##### EXERCISE INPUTS

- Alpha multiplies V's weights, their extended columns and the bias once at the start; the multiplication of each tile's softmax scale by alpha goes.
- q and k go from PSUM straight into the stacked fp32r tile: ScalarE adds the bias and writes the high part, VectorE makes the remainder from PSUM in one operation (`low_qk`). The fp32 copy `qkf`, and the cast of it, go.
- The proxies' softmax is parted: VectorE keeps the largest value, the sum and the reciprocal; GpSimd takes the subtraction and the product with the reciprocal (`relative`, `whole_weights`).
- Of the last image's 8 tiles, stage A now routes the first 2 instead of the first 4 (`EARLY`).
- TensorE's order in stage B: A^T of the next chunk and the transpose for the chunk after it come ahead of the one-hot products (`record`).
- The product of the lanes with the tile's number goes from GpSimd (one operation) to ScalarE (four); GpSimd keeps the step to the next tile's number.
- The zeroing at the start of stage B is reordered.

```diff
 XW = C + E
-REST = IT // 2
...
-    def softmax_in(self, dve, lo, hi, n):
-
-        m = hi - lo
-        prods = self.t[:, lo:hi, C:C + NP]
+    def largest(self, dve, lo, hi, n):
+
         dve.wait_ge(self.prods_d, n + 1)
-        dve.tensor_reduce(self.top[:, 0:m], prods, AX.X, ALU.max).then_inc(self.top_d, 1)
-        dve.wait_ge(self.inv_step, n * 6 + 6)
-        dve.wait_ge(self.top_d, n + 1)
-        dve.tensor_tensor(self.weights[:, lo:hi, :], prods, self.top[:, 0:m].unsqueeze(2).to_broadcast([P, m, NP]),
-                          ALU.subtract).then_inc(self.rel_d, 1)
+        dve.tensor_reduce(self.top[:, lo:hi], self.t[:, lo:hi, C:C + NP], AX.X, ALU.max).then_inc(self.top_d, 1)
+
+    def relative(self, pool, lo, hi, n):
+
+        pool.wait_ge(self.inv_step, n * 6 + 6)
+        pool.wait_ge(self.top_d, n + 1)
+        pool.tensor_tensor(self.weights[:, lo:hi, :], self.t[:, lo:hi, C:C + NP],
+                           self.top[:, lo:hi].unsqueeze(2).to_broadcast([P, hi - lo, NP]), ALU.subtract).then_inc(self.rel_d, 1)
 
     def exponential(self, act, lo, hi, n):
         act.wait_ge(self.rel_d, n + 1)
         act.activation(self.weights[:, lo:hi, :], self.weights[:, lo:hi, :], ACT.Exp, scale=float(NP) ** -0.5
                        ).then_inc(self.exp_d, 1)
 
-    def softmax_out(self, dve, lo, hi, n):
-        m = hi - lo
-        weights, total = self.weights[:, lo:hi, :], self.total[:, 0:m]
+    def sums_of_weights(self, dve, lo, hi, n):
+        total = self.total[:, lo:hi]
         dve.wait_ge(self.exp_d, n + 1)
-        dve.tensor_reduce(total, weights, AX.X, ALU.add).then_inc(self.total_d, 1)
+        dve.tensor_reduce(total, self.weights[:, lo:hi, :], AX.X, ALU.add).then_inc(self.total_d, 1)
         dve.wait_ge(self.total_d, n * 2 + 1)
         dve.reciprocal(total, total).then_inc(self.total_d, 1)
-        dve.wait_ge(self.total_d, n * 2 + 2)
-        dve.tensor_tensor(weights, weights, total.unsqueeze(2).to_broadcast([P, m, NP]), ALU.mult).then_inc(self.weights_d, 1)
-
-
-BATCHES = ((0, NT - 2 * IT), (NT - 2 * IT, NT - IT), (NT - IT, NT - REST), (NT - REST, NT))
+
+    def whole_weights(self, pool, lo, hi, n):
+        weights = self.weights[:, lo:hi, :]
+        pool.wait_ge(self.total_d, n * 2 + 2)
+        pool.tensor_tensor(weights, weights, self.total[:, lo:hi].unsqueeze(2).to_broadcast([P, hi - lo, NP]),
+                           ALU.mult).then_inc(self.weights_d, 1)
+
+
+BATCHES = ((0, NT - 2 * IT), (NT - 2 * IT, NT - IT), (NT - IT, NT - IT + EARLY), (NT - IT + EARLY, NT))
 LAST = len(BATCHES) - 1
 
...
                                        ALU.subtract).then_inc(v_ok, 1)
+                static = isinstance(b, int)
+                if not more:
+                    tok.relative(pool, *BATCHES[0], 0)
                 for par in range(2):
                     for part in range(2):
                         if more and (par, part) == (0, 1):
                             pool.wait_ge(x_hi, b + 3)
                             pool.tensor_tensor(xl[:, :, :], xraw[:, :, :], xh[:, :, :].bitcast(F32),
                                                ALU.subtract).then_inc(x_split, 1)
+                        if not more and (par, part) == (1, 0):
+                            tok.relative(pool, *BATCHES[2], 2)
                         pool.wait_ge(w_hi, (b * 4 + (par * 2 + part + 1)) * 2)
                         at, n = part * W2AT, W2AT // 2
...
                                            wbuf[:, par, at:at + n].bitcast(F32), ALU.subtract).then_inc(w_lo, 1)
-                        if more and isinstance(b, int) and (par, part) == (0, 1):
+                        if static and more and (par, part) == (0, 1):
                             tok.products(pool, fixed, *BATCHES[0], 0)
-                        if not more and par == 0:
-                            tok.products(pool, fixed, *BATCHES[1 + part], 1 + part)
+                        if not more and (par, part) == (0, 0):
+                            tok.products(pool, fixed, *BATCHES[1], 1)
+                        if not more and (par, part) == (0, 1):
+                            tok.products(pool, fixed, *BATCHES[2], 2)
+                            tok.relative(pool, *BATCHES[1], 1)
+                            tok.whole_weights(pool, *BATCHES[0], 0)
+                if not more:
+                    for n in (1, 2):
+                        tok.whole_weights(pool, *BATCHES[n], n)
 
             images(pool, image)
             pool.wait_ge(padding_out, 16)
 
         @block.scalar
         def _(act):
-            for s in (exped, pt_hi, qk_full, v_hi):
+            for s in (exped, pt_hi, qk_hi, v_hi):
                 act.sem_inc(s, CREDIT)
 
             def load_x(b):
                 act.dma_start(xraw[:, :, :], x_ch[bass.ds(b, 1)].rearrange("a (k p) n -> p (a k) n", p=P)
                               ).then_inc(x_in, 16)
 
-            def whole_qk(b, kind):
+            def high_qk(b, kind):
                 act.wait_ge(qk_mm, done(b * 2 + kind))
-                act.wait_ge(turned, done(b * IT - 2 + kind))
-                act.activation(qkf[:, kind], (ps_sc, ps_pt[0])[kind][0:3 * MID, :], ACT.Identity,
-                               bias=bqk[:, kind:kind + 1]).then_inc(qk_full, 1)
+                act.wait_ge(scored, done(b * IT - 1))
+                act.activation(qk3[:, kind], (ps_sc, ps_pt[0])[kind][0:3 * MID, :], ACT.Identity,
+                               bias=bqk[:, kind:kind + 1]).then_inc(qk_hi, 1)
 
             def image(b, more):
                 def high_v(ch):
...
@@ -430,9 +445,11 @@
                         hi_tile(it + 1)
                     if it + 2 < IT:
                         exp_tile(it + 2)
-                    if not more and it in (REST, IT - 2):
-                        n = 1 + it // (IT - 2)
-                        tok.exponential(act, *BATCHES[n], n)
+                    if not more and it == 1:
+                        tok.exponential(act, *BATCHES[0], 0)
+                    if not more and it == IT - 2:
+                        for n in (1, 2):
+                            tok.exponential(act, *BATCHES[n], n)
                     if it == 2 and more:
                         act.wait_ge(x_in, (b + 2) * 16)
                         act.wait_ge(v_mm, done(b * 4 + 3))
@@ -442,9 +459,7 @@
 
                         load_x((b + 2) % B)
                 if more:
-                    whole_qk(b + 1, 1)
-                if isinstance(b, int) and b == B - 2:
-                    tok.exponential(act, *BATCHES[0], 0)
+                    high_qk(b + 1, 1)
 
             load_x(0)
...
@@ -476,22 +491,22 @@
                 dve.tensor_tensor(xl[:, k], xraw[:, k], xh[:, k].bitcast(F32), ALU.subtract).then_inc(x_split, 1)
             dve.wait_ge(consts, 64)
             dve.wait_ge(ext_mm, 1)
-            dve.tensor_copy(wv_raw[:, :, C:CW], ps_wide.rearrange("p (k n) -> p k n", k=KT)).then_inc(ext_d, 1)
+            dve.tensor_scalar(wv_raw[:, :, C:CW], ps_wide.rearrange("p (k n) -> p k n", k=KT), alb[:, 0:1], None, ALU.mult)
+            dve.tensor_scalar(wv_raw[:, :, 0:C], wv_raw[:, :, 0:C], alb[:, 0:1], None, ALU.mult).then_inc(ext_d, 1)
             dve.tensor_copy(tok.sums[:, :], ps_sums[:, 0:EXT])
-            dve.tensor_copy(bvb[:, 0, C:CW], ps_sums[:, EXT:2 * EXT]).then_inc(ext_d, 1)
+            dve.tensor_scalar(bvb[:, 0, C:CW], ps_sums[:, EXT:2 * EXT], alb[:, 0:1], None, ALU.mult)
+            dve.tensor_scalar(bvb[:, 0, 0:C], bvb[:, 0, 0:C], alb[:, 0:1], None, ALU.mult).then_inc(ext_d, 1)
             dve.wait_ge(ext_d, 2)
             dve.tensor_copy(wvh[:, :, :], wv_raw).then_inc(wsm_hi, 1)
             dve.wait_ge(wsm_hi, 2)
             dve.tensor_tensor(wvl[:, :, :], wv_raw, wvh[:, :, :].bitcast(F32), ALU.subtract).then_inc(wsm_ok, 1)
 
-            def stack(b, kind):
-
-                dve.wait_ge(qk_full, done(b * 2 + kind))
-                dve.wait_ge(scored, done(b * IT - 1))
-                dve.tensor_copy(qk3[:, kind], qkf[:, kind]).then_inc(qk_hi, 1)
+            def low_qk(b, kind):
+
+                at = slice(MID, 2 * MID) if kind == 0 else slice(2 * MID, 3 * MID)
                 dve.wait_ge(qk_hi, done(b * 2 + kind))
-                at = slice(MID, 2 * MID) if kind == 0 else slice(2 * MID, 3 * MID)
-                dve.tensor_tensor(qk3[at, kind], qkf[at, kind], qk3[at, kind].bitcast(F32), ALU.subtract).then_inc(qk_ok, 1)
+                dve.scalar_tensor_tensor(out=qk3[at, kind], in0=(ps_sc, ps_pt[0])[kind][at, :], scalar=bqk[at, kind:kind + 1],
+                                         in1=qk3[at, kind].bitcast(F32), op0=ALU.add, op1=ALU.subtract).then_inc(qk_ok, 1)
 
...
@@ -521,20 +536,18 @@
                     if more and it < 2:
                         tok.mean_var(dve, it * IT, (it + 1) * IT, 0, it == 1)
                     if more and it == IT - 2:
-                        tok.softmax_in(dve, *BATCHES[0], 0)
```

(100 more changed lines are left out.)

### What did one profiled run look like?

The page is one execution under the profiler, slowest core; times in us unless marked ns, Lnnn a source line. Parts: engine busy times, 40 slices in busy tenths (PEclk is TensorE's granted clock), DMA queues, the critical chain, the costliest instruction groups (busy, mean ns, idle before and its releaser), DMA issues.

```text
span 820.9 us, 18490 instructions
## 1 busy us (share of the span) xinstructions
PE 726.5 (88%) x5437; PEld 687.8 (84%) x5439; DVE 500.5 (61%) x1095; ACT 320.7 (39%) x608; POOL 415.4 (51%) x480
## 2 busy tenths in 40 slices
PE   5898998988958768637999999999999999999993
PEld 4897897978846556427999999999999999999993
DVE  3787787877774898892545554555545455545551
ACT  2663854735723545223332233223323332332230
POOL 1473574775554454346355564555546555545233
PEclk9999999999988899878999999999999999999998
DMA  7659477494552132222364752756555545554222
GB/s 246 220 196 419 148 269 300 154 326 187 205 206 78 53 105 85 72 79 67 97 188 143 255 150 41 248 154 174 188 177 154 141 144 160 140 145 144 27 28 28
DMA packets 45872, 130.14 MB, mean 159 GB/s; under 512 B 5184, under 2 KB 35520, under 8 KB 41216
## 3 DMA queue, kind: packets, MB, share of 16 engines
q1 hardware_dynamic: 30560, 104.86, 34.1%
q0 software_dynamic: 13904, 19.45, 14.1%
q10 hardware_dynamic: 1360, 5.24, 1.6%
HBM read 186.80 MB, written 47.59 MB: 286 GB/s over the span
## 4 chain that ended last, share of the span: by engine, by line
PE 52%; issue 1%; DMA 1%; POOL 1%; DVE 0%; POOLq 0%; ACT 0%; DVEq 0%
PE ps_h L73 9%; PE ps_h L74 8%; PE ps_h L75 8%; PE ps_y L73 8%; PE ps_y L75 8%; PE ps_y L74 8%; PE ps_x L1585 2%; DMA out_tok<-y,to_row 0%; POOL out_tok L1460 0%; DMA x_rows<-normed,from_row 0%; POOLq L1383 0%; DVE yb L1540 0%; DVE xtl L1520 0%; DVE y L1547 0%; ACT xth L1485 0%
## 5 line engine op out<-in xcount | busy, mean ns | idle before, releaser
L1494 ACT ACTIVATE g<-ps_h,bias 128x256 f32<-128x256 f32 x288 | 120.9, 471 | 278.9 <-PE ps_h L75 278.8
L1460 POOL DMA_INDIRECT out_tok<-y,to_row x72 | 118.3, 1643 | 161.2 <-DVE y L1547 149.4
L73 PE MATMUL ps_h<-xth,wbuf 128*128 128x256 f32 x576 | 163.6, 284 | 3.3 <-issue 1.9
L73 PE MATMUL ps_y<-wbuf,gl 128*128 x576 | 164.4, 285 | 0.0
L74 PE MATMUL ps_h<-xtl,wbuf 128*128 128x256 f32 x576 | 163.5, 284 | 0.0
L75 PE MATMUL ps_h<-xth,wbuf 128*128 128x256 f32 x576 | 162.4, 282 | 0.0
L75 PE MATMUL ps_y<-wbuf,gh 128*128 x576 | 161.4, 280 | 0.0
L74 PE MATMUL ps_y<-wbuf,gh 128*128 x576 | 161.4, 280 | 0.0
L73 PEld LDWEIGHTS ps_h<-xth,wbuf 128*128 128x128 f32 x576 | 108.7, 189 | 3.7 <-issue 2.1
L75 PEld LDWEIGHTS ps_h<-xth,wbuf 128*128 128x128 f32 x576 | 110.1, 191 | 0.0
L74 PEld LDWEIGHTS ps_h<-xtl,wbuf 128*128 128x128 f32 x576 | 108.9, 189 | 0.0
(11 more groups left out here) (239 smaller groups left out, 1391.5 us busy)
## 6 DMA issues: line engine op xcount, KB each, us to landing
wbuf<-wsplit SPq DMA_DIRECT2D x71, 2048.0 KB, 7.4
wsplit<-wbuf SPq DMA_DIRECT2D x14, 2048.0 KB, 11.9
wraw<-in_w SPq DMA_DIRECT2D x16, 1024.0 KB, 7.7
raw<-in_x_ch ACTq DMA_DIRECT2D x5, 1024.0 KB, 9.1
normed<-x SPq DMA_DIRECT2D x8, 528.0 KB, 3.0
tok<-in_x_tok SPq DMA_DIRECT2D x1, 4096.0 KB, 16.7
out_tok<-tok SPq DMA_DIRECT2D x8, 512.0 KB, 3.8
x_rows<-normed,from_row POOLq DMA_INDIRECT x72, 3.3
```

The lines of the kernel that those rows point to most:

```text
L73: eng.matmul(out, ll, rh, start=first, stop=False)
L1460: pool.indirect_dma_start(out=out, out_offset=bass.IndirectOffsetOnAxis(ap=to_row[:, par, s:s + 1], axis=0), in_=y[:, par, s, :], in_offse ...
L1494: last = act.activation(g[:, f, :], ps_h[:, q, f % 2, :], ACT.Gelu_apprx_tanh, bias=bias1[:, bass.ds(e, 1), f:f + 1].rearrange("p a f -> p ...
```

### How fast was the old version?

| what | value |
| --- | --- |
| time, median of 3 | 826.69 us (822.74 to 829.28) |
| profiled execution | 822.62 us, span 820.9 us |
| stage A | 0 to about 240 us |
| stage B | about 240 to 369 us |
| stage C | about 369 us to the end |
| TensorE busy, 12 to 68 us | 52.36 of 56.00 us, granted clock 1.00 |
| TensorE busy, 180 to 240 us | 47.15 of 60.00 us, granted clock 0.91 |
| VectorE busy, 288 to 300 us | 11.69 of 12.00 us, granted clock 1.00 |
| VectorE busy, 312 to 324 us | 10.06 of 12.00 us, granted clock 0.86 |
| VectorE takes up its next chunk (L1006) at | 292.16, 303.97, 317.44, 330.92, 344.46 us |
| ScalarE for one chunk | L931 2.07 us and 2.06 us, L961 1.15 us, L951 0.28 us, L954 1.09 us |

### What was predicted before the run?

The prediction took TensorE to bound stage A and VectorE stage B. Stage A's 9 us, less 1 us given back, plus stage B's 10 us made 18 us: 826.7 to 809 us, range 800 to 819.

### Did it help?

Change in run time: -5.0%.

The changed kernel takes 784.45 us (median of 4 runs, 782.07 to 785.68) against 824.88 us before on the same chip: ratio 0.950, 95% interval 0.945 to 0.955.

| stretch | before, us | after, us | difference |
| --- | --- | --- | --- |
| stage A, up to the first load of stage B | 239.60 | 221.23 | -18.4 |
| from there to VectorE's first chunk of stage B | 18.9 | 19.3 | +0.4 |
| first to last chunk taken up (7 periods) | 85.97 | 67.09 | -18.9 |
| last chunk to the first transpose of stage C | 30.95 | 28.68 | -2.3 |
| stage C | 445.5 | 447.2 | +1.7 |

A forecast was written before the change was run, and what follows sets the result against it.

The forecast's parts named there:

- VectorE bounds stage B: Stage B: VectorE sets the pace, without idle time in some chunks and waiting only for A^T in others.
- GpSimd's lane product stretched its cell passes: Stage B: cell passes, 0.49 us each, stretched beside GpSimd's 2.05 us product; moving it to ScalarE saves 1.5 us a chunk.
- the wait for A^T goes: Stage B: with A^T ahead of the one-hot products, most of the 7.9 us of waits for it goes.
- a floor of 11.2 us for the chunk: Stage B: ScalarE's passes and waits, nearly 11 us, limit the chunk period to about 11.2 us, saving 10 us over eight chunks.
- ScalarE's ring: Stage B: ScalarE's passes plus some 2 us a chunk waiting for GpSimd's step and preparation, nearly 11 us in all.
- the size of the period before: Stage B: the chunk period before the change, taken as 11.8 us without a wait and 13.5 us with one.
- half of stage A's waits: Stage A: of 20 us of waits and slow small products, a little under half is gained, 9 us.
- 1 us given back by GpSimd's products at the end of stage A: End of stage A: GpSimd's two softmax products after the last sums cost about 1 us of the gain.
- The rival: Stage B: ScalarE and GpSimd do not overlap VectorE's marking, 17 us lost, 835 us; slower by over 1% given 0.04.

##########

• AIM OF THE TASK: Look through the entries above and copy each line that has "under" in it.

• RESULT FOR THIS EXERCISE:
The page is one execution under the profiler, slowest core; times in us unless marked ns, Lnnn a source line. Parts: engine busy times, 40 slices in busy tenths (PEclk is TensorE's granted clock), DMA queues, the critical chain, the costliest instruction groups (busy, mean ns, idle before and its releaser), DMA issues.
DMA packets 45872, 130.14 MB, mean 159 GB/s; under 512 B 5184, under 2 KB 35520, under 8 KB 41216
- half of stage A's waits: Stage A: of 20 us of waits and slow small products, a little under half is gained, 9 us.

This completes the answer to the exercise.